Ben olumsuzluklara rağmen umutsuz değilim ve gençlerin ezberden gelmeyişlerini, tüm iktidar biçimlerini sorgulamalarını, özgün olmalarını ve kafalarında belki benim düşündüğümden çok farklı bir dünyayı arzulamalarını yadırgamıyorum. Belki örgütlenme yapıları değişiyor, belki dünyadaki önceliklerimiz, bulunduğumuz zeminler değişiyor. Bence eskiyi düşünüp hayıflanmak yerini bugünü düşünerek politika yapmak ve söz konusu değişimlerin bir parçası olmak en iyi yol olabilir.

 

Ötekilerin Gündemi: Kadınlar dünyayı yönetseydi nasıl bir dünya olurdu?

Gazeteci-Yazar Sultan Yavuz

 

Sultan Yavuz: Bence bu o kadınların kim olduğuna göre değişir. Condoleezza Rice gibi savaş yanlısı kadınlar mı, Tansu Çiller gibi kadınlar mı? Hafize Ana gibiler mi, Agatha Christie gibiler mi? Yoksa  Rahibe Terasalar mı? Mesele biyolojik kadınlık ya da erkeklik değil. Daha önce belirttiğim gibi, kadınlar doğuştan, fıtratları gereği iyi, savaş karşıtı, eşitlikçi ya da adil; erkekler ise savaş yanlısı, ayrımcı ya da kötü değiller. Bunların tümü yaşadığımız toplumsal sistemin içinde şekilleniyor. Elbette bunu söylerken de bana göre kadınların doğuştan sahip olabildikleri “kadınsal” diye isimlendirilen bazı içgüdülerini, empati yeteneği ya da iyileştirici güçlerini görmezden gelmiyorum. Ama Condoleezza Rice gibi bir kadın yerine Gandhi gibi bir erkeğin dünyayı yönetmesini tercih ederim. Cinsiyetten bağımsız olarak dünyayı daha adaletli, daha eşitlikçi, savaşsız ve çevreci olarak yönetecek olanlar kadın ya da erkek diye değil de, hak temelli düşünceyi benimsemiş, ayrımcılık karşıtı insanlarsa dünya da elbette daha yaşanılası olur. Fakat yöneticilik, belirleyicilik ve söz üretme konusunda etkili olsa da, asıl mesele onları seçecek “yönetilenlerde” bitiyor.

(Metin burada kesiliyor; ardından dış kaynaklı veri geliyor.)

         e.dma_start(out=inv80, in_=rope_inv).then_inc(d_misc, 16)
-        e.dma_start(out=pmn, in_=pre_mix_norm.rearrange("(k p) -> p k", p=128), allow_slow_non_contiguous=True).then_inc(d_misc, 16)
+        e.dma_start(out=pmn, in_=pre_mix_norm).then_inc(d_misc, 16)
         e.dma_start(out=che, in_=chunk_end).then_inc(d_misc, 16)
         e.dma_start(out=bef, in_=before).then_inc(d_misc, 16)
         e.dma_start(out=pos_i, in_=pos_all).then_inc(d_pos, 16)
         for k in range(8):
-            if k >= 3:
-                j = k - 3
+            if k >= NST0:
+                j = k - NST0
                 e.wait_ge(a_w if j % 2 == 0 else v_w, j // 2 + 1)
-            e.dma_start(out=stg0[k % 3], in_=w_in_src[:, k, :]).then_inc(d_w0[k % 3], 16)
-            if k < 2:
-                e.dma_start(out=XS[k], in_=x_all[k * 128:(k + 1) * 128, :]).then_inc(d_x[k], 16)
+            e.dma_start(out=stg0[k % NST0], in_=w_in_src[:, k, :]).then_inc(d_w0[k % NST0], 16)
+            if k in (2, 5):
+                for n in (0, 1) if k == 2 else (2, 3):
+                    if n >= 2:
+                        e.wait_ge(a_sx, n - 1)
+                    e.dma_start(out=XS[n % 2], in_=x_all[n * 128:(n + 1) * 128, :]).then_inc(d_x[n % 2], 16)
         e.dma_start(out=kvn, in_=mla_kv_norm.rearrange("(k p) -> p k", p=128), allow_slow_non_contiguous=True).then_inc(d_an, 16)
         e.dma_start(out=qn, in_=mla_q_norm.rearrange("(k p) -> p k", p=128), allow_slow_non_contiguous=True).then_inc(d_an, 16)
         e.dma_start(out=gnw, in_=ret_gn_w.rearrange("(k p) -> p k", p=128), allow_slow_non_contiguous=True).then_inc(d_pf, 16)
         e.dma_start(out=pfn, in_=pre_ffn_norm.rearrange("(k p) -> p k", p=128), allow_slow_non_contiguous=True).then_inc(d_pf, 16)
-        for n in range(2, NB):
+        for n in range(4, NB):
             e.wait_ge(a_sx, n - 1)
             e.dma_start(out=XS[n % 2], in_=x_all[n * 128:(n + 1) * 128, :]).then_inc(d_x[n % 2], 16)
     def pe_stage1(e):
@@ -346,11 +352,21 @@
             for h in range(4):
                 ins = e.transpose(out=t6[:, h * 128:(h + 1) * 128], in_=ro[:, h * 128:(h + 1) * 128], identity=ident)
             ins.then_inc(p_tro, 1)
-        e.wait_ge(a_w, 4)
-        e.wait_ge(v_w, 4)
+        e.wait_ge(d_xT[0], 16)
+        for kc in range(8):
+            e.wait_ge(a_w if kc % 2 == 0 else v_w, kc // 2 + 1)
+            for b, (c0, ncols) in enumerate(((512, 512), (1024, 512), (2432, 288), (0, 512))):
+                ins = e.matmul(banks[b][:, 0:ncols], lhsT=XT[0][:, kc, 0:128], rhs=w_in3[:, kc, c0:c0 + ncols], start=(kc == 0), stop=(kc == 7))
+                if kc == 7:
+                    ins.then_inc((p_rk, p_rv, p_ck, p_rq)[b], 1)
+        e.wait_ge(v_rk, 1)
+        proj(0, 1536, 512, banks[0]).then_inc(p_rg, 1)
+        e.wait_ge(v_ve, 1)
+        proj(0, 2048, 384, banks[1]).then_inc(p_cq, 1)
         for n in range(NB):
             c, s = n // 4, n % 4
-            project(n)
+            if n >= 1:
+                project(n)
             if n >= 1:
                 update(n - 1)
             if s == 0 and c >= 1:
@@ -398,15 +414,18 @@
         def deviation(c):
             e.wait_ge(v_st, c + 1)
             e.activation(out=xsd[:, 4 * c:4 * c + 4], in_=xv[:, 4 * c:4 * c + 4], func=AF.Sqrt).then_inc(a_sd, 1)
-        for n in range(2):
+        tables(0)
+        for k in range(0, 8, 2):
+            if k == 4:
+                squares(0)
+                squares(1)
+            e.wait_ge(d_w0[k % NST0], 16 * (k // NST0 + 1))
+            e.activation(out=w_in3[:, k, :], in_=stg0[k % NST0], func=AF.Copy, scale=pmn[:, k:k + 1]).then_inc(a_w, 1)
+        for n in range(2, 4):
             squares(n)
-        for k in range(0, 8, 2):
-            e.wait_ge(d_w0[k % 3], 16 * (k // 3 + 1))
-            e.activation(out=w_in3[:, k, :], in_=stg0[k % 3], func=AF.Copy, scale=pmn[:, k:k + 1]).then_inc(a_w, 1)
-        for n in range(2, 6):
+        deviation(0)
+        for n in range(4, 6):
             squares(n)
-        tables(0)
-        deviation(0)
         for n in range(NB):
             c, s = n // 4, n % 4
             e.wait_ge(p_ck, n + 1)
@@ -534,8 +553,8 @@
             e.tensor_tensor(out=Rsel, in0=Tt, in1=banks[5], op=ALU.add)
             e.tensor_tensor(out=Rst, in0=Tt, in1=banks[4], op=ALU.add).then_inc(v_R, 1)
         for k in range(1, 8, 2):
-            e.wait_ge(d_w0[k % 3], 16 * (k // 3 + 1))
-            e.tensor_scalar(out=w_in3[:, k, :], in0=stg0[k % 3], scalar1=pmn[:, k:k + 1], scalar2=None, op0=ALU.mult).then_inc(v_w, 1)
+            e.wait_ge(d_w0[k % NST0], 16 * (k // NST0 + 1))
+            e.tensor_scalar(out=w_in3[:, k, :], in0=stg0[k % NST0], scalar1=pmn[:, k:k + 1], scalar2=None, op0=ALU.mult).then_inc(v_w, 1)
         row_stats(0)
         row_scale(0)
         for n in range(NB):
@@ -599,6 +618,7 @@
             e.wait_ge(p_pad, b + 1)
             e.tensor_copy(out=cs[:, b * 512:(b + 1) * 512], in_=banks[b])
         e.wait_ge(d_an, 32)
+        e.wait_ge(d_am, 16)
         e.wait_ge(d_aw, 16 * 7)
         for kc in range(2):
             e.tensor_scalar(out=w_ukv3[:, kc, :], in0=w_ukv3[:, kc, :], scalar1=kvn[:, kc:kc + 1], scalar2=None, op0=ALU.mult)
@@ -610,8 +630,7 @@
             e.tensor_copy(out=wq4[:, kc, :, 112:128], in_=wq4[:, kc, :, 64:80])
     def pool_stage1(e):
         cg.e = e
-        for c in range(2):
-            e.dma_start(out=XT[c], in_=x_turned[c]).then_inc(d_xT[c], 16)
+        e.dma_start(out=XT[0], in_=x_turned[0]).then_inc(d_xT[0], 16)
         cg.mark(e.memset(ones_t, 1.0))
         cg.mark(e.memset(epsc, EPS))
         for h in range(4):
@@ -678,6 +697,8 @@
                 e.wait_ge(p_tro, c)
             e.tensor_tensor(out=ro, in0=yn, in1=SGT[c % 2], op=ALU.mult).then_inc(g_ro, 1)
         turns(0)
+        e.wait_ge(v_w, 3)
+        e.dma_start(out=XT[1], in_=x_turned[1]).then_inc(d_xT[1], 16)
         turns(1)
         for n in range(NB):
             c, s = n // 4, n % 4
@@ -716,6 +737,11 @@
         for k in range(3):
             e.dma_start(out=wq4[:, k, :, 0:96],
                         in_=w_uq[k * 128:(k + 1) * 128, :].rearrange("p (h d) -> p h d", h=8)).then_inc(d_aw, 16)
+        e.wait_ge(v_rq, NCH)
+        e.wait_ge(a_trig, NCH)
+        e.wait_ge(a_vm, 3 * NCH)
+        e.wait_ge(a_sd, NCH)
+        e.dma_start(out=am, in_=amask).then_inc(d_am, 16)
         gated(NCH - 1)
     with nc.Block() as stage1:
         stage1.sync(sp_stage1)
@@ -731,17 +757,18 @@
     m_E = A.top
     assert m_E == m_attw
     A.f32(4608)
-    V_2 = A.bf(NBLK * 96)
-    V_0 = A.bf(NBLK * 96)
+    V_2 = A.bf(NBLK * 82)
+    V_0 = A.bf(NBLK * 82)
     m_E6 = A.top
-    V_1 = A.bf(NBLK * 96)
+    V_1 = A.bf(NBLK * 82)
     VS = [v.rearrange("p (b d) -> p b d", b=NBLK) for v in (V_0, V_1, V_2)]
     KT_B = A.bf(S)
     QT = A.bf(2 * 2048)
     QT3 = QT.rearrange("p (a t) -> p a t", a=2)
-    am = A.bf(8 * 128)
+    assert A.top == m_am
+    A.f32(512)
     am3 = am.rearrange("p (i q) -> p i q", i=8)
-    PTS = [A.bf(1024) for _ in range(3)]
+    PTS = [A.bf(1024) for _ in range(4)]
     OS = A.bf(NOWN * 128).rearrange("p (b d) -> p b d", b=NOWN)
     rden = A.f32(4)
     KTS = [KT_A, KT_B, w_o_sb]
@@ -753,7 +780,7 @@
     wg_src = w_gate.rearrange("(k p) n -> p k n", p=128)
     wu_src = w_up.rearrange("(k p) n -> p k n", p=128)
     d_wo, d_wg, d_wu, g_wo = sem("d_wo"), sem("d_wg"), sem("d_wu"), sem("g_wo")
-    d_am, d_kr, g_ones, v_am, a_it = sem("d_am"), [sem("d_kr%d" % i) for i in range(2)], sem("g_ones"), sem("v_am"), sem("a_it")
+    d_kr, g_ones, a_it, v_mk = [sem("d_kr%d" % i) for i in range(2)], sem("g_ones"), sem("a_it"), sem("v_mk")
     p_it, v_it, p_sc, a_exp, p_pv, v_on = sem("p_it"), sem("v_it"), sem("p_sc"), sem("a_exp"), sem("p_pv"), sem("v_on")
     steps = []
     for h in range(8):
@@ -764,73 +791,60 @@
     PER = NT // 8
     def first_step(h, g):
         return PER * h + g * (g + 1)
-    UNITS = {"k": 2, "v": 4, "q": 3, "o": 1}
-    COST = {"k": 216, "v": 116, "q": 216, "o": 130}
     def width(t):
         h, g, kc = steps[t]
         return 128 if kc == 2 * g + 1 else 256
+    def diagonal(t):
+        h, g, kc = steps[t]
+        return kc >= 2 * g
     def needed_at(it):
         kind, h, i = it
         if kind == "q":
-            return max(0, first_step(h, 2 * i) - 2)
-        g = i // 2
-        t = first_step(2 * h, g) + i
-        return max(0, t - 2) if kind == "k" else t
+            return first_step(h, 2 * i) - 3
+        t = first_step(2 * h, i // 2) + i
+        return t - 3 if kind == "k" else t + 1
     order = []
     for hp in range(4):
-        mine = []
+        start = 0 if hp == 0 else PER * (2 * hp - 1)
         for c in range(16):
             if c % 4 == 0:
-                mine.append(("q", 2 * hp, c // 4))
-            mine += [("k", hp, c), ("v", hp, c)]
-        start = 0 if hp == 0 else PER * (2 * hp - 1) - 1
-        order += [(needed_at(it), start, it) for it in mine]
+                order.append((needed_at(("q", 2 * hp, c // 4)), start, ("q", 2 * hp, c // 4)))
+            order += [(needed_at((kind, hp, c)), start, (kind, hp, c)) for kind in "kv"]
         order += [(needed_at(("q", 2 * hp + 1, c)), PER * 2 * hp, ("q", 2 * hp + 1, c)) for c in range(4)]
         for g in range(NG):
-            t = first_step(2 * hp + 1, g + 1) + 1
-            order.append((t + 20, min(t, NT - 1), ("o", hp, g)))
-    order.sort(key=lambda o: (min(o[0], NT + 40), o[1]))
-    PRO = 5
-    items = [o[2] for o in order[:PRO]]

Feminizmi, kadınları ve erkekleri ilgilendiren toplumsal bir anlayış olarak düşündüğümüzde, bize tüm bu kapıların anahtarını açarak, sorgulamayı ve buradan hareketle dönüştürmeyi, değiştirmeyi sunan bir yol haritası olur. Bence hak ve eşitlikten bahseden her fikir, feminizmle beraber düşünmedikçe eksik kalır. Dünyayı kadınlar yönetseydi ne olurdu bilmiyorum ama özellikle Bell Hooks gibi feministlerin yazılarını okuyan ve içselleştirenlerin sayısı dünyanın yüzde 60’ine tekabül etseydi, eminim muazzam bir değişimi o zaman görürdük.